L’abstention se justifie également par le fait que le projet de loi élargit, certes, le champ des exonérations possibles mais que celles-ci sont suffisamment « fléchées » pour que les lobbies s’exercent au mieux ! Cet élargissement concourt donc à une perte potentielle de recettes qui affectera en premier lieu les collectivités locales. Alors quelle compensation ? Quels compensateurs puisque les exonérations sont de la compétence régionale ?

Autre motif d’abstention : de l’aveu même de la ministre, le gouvernement n’a pas encore obtenu l’autorisation de la part de l’Europe, concernant l’aide d’État que constitue le différentiel de taxation. « Notre demande est en cours d’instruction, et la décision de la Commission doit intervenir d’ici à la fin du mois de juin, pour nous permettre de disposer de l’intégralité de l’encadrement juridique, communautaire comme national » soulignait la ministre.

« Tous les ménages paient l’octroi de mer »

Enfin, c’est la question de la fiscalité dans les outre-mer. En effet, en France métropolitaine, le rapport entre la fiscalité directe et la fiscalité indirecte s’établit autour de 80 % pour la première contre 20 % pour la seconde. La proportion est quasi inversée pour les outre-mer. Autrement dit : la fiscalité indirecte, donc celle payée par l’ensemble des consommateurs, est plus importante outre-mer qu’en France hexagonale.

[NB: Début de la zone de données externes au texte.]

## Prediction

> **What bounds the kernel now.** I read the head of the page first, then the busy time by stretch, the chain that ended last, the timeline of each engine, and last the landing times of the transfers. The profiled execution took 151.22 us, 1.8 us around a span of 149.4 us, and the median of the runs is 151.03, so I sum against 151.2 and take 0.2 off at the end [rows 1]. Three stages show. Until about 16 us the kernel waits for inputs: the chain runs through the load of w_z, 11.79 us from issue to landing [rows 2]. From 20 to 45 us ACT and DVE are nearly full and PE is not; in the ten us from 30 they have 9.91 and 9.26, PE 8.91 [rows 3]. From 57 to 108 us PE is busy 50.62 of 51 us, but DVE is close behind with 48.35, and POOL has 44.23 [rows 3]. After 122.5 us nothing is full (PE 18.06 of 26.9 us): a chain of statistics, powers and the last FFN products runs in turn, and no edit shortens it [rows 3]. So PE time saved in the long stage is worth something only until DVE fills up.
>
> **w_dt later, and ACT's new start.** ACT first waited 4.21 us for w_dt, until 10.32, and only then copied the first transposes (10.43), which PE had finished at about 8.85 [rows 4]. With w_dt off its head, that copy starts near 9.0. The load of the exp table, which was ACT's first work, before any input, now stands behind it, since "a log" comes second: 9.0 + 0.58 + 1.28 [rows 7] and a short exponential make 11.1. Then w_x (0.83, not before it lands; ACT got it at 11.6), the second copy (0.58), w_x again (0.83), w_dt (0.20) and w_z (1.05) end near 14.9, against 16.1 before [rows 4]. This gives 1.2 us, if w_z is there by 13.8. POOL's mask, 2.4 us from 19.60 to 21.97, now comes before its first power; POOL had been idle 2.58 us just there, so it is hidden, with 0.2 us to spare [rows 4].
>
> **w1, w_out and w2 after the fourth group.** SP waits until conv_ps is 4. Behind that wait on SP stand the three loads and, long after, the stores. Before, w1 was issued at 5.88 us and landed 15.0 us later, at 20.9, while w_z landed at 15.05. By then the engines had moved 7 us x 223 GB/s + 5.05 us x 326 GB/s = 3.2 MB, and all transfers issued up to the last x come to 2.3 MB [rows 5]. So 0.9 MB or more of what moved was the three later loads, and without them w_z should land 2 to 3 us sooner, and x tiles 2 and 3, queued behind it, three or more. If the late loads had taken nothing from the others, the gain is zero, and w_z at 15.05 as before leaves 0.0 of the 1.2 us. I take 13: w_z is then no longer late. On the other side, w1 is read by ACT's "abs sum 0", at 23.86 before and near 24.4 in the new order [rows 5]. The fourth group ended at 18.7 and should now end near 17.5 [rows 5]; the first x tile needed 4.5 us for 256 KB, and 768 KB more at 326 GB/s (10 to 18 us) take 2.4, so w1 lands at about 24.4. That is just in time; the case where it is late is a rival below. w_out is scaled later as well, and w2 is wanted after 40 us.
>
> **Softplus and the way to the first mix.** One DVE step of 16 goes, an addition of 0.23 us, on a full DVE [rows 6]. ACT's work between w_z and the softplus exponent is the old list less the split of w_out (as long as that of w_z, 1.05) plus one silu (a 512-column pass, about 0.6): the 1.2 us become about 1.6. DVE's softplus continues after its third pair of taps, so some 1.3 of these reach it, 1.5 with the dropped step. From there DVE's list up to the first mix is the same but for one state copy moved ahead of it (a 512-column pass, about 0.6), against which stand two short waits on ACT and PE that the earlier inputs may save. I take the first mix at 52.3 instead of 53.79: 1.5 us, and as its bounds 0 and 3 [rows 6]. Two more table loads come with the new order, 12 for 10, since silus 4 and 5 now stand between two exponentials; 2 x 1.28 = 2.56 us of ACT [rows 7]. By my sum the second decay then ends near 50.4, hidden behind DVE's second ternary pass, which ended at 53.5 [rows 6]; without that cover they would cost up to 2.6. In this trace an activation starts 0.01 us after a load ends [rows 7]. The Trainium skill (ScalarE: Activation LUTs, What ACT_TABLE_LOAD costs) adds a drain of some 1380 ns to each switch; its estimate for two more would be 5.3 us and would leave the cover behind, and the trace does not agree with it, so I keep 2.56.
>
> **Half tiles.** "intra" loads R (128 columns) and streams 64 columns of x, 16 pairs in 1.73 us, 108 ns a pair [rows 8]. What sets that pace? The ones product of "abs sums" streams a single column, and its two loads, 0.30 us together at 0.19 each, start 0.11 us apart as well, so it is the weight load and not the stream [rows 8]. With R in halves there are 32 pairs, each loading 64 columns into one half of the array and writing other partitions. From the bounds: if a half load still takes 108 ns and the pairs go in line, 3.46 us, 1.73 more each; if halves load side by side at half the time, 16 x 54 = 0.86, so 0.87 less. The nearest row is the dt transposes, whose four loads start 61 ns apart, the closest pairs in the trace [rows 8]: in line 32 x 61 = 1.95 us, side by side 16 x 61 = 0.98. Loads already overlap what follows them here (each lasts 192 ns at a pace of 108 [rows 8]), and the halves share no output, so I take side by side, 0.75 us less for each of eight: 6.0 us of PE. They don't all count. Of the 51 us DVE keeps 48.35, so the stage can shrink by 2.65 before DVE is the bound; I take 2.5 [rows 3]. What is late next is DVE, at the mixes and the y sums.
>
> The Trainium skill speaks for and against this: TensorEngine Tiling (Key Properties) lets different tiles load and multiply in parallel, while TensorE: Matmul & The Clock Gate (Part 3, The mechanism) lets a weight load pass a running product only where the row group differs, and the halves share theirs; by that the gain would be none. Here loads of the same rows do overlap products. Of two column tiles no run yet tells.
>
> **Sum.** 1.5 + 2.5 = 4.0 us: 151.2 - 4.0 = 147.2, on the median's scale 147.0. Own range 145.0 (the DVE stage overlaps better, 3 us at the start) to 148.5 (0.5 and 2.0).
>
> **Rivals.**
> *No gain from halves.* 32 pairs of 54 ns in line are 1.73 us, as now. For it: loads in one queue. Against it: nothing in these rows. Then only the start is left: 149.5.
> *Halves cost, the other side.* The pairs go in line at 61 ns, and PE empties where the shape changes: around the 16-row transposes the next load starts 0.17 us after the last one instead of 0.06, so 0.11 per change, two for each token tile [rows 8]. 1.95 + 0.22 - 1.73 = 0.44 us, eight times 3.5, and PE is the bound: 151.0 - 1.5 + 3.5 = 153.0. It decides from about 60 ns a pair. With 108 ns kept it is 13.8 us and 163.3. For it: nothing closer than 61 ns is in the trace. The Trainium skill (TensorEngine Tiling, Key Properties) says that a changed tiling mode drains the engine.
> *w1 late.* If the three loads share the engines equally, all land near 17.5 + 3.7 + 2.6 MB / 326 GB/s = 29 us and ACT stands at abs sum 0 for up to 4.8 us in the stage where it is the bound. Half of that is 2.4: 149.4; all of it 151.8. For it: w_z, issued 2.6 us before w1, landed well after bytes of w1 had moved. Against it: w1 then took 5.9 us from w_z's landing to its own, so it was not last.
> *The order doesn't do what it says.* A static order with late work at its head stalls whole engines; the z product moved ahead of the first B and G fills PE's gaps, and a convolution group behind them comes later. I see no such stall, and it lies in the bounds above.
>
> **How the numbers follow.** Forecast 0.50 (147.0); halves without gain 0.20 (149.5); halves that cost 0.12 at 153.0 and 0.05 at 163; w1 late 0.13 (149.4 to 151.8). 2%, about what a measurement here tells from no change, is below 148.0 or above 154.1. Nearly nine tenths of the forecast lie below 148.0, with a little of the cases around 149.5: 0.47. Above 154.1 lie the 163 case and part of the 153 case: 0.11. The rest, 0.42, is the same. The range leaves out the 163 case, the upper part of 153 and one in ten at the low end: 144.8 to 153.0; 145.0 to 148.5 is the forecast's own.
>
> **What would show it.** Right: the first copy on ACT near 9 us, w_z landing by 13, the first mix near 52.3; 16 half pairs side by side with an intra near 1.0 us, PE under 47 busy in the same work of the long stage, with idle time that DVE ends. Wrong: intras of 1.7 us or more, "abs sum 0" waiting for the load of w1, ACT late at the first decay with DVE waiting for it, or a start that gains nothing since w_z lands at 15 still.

Il y a là une aberration consternante : dans l’ensemble des outre-mer, le taux de pauvreté et le taux de chômage sont supérieurs aux taux de France métropolitaine. Et ce sont tous les ménages qui paient l’octroi de mer.

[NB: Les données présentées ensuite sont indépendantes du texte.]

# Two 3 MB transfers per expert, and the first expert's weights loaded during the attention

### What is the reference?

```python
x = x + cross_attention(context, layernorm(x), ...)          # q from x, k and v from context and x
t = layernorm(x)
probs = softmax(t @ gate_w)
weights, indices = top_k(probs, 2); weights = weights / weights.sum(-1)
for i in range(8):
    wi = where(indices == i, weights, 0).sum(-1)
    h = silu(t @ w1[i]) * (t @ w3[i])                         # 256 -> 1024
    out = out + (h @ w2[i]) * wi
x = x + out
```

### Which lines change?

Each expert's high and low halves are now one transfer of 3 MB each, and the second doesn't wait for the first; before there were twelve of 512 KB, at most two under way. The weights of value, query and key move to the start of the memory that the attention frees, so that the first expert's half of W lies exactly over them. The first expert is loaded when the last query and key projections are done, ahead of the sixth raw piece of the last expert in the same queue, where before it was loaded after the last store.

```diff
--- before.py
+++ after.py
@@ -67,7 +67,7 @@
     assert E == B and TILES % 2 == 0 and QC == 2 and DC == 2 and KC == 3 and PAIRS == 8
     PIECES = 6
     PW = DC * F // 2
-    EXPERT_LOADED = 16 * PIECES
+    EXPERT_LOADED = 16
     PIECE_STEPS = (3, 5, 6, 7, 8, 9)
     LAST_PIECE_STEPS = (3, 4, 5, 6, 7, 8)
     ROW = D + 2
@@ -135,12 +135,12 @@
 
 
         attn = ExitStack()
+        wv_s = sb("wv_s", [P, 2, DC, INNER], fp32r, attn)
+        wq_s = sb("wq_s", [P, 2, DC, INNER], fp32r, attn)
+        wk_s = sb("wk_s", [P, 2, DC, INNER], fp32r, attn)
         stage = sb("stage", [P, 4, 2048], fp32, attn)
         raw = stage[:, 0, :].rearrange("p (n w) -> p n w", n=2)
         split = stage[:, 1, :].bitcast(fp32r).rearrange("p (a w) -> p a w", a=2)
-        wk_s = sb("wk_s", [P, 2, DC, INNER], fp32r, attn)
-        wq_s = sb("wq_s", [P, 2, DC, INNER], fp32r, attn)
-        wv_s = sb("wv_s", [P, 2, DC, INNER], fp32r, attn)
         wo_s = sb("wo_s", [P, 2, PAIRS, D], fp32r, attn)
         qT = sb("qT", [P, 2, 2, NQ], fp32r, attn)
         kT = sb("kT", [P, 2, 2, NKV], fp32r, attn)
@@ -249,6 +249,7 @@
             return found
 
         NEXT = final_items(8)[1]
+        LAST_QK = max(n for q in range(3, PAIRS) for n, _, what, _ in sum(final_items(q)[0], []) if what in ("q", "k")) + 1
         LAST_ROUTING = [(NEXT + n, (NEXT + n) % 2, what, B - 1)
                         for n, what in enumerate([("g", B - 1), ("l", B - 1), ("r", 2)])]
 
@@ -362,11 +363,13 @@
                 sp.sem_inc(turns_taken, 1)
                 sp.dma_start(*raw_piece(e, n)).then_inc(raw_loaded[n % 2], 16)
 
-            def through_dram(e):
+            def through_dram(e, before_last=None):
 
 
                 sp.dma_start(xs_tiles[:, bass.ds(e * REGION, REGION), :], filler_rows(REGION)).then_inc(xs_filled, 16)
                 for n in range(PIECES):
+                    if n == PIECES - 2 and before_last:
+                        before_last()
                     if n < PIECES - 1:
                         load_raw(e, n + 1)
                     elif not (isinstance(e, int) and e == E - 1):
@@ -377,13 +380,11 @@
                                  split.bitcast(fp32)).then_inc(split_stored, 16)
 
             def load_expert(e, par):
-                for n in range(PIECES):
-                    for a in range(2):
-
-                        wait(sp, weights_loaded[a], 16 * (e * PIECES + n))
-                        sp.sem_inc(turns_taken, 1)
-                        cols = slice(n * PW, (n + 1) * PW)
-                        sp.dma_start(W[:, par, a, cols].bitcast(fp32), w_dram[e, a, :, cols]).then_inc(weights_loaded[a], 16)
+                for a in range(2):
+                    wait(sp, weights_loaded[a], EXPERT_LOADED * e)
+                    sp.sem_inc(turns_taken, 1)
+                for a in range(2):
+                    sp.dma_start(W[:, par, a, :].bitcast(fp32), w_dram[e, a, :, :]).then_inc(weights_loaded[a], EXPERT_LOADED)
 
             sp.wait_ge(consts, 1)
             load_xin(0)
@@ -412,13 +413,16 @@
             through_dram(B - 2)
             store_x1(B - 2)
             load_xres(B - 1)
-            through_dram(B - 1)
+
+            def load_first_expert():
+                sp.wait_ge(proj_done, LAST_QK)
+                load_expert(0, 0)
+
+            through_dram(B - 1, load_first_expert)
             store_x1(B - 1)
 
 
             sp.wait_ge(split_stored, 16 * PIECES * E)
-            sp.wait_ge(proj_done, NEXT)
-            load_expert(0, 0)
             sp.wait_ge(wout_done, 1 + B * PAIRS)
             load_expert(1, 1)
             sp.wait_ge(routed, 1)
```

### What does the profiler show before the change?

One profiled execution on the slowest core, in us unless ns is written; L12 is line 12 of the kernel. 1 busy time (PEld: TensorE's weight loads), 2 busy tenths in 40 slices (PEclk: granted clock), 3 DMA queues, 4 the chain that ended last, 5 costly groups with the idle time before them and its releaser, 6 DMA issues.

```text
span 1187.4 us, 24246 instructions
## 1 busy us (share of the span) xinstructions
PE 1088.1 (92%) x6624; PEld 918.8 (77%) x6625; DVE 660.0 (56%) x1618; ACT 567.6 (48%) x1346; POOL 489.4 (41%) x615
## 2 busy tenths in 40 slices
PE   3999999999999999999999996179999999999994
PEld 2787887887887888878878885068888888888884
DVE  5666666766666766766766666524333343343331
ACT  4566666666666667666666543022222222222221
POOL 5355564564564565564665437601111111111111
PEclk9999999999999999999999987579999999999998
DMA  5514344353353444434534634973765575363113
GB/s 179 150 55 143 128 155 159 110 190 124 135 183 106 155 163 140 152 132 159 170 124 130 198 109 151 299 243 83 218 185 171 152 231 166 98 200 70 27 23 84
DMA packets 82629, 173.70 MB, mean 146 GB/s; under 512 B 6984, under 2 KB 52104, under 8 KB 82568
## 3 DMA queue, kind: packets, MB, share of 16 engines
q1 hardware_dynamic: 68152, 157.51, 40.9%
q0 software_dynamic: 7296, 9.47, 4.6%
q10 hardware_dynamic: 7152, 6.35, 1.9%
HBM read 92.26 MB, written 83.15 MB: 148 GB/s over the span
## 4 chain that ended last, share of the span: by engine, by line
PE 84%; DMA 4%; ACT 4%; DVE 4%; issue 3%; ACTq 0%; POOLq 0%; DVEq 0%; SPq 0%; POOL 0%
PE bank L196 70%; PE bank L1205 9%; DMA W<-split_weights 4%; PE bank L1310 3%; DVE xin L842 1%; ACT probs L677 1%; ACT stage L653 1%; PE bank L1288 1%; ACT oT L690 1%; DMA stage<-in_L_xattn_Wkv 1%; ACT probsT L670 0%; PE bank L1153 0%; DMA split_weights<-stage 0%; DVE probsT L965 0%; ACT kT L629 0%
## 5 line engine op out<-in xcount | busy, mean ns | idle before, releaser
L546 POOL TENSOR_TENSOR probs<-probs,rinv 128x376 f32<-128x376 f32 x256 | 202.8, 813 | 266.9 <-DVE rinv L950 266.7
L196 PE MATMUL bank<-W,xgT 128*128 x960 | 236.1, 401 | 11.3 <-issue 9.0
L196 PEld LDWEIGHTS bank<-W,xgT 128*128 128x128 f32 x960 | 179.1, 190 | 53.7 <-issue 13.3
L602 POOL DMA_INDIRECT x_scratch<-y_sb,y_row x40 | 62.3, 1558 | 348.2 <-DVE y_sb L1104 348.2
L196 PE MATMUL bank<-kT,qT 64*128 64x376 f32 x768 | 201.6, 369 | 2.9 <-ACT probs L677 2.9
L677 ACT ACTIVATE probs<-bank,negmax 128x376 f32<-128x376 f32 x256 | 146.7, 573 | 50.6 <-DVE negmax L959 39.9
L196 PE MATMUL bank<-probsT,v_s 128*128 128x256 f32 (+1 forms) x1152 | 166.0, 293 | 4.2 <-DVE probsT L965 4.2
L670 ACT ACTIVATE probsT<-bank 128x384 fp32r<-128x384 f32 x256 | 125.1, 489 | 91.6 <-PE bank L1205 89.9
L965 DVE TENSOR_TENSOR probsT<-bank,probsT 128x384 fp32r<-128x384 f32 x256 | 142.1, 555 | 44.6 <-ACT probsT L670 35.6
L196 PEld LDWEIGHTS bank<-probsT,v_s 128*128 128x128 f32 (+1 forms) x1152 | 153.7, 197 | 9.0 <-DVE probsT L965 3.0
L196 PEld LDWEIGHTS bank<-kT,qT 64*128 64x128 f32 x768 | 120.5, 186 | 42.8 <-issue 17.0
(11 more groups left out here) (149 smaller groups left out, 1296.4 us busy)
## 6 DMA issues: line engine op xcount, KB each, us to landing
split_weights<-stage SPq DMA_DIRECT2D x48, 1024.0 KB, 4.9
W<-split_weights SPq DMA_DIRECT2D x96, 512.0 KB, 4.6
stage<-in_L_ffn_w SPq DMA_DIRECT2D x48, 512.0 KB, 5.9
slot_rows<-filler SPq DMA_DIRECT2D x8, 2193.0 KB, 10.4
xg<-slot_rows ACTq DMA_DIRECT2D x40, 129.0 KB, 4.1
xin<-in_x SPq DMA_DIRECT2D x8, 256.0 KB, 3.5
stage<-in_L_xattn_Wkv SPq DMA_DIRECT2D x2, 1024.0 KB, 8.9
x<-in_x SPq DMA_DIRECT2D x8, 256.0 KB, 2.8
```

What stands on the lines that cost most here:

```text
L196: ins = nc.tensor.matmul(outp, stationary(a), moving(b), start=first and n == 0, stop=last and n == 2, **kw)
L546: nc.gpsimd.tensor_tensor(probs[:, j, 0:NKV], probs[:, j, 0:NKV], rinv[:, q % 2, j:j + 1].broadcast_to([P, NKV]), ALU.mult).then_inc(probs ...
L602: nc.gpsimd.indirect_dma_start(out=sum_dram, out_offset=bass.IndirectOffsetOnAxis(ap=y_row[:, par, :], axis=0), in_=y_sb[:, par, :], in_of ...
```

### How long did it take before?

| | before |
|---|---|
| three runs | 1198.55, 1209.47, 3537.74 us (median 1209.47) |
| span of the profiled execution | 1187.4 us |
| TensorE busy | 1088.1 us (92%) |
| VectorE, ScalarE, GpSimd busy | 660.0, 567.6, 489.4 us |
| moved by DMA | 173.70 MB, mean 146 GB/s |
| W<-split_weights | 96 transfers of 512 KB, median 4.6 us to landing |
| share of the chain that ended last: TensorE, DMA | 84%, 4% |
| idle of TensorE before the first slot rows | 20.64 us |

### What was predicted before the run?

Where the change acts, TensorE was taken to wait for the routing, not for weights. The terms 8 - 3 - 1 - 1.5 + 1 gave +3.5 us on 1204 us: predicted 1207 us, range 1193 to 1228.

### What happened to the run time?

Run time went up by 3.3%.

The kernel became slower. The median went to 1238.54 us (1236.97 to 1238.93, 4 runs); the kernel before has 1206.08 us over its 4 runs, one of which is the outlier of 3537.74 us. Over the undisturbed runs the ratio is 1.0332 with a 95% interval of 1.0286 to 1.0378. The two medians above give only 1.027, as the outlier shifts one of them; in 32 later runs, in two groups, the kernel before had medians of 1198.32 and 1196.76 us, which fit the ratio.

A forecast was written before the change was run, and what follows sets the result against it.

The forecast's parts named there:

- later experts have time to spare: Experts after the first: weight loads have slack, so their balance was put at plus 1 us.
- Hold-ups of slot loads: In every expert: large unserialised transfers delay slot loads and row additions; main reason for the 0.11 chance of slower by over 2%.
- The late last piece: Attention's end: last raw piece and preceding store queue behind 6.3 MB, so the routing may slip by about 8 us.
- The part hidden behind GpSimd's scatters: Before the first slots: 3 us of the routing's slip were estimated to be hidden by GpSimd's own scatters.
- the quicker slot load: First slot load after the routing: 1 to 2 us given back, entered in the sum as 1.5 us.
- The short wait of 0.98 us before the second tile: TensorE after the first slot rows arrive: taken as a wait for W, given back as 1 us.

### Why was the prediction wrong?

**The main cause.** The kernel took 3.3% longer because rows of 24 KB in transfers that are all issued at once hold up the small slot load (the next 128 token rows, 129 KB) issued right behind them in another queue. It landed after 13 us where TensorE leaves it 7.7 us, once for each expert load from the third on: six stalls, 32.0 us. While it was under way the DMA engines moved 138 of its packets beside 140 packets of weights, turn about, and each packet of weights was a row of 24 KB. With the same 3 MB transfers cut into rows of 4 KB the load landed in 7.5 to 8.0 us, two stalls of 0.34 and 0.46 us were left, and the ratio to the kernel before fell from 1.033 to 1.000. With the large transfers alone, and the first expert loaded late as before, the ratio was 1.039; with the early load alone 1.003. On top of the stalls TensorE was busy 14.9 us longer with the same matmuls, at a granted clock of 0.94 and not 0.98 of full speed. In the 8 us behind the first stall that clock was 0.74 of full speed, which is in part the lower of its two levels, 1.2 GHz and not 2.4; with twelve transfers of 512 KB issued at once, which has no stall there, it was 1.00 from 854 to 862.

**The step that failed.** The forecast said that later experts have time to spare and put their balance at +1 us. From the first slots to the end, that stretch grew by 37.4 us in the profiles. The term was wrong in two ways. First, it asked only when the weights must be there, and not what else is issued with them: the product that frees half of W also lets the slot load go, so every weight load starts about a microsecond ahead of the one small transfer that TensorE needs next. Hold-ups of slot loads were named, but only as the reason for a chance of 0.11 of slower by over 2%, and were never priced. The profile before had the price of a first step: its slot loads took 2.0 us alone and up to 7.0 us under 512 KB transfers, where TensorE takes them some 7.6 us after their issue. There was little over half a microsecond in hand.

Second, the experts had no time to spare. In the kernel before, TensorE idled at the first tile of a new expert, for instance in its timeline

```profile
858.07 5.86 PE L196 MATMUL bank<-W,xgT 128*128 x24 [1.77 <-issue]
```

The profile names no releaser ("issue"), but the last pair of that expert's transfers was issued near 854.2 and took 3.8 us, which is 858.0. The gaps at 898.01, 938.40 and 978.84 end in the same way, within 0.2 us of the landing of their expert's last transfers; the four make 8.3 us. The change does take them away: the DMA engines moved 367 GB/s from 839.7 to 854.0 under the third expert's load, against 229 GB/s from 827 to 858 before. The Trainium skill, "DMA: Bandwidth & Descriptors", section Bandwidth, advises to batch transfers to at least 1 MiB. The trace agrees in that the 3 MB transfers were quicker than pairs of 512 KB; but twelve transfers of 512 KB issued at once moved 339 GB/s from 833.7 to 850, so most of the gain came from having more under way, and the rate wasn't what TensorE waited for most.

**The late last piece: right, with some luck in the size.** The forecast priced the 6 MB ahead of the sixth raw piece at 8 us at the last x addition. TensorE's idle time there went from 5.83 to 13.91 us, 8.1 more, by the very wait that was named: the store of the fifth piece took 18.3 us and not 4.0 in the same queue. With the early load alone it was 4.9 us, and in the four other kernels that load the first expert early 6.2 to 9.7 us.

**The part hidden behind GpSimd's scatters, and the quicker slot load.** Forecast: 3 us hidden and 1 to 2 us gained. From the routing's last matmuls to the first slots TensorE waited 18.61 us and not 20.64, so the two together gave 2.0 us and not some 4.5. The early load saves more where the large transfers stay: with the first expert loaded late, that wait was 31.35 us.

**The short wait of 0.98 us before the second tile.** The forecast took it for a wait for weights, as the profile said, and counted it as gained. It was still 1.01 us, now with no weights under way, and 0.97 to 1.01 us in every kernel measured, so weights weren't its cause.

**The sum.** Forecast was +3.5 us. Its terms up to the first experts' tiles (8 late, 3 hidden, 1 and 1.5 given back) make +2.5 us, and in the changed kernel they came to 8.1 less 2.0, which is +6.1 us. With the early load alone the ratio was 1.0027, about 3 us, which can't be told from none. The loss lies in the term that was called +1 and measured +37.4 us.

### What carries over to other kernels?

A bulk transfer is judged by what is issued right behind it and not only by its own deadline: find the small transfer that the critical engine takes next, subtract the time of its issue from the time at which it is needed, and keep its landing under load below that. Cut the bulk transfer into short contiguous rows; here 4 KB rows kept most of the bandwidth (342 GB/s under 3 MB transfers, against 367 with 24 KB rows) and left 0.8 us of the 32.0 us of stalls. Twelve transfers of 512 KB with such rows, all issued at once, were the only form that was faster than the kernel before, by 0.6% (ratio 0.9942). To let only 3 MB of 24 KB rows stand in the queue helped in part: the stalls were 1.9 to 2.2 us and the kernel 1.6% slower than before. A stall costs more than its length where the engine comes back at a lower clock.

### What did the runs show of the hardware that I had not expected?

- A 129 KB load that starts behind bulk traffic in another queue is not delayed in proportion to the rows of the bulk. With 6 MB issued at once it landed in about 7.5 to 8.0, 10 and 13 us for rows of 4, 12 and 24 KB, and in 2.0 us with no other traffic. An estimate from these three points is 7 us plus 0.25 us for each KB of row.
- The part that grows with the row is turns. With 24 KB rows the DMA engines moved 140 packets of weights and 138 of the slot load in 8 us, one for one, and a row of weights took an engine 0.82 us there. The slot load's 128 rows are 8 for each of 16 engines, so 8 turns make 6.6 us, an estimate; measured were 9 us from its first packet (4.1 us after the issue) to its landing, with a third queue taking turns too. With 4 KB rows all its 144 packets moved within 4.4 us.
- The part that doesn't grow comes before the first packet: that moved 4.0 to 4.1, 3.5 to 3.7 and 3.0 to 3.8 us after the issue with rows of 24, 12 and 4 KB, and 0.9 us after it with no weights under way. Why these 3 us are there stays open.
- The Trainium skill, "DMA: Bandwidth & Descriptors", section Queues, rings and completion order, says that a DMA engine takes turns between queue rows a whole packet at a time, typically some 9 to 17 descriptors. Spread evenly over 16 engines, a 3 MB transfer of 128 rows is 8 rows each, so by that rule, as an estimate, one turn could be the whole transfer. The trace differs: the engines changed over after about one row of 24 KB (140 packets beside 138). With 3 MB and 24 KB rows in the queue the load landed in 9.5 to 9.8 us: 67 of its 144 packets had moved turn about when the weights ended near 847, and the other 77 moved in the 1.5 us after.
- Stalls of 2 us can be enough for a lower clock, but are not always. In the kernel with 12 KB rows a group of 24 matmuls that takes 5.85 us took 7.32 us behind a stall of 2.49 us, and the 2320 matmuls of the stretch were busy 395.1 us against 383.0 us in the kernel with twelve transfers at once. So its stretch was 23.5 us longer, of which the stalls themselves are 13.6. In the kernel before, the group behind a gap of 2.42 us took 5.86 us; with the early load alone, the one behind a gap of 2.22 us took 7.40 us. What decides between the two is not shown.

La question d’une révision de la fiscalité locale s’impose donc. C’est aussi l’avis du président de la Cour des comptes qui parlait récemment des « bases fragiles » sur lesquelles reposaient les finances des collectivités réunionnaises. Le chantier de la réforme de la fiscalité – notamment outre-mer – doit obligatoirement et rapidement être ouvert. Bien évidemment, dans la concertation la plus large.

Repenser toute la fiscalité

C’était le sens de l’amendement déposé par le Sénateur Vergès. La pertinence de cet amendement a été soulignée tant par la ministre des outre-mer que le rapporteur du texte : ils suggéraient que le travail de réflexion sur la création d’une nouvelle taxe pour certains outre-mer puisse se réaliser « en interne », c’est-à-dire par la délégation aux outre-mer. Quant à la ministre des outre-mer, elle a pris l’engagement « de travailler sur cette question ».

Cette remise à plat de la fiscalité est une chose. Mais il convient également de tout repenser. Le président de la Cour des comptes évoquait aussi la refonte du système de sur rémunérations : redéployer en crédits les sommes versées par l’État sous forme de salaires, ces sommes devant rester sur place.

Aujourd’hui, il est donc temps de faire un vrai bilan de l’octroi de mer et de prendre une décision politique, afin d’éviter de vivre pendant des années avec une épée de Damoclès au-dessus de la tête, dans l’attente du renouvellement – ou du non renouvellement – de dispositifs spécifiques.

C’est donc la question du développement et de l’avenir des outre-mer qu’il faut poser. Le temps est compté pour élaborer les pistes d’un vrai développement.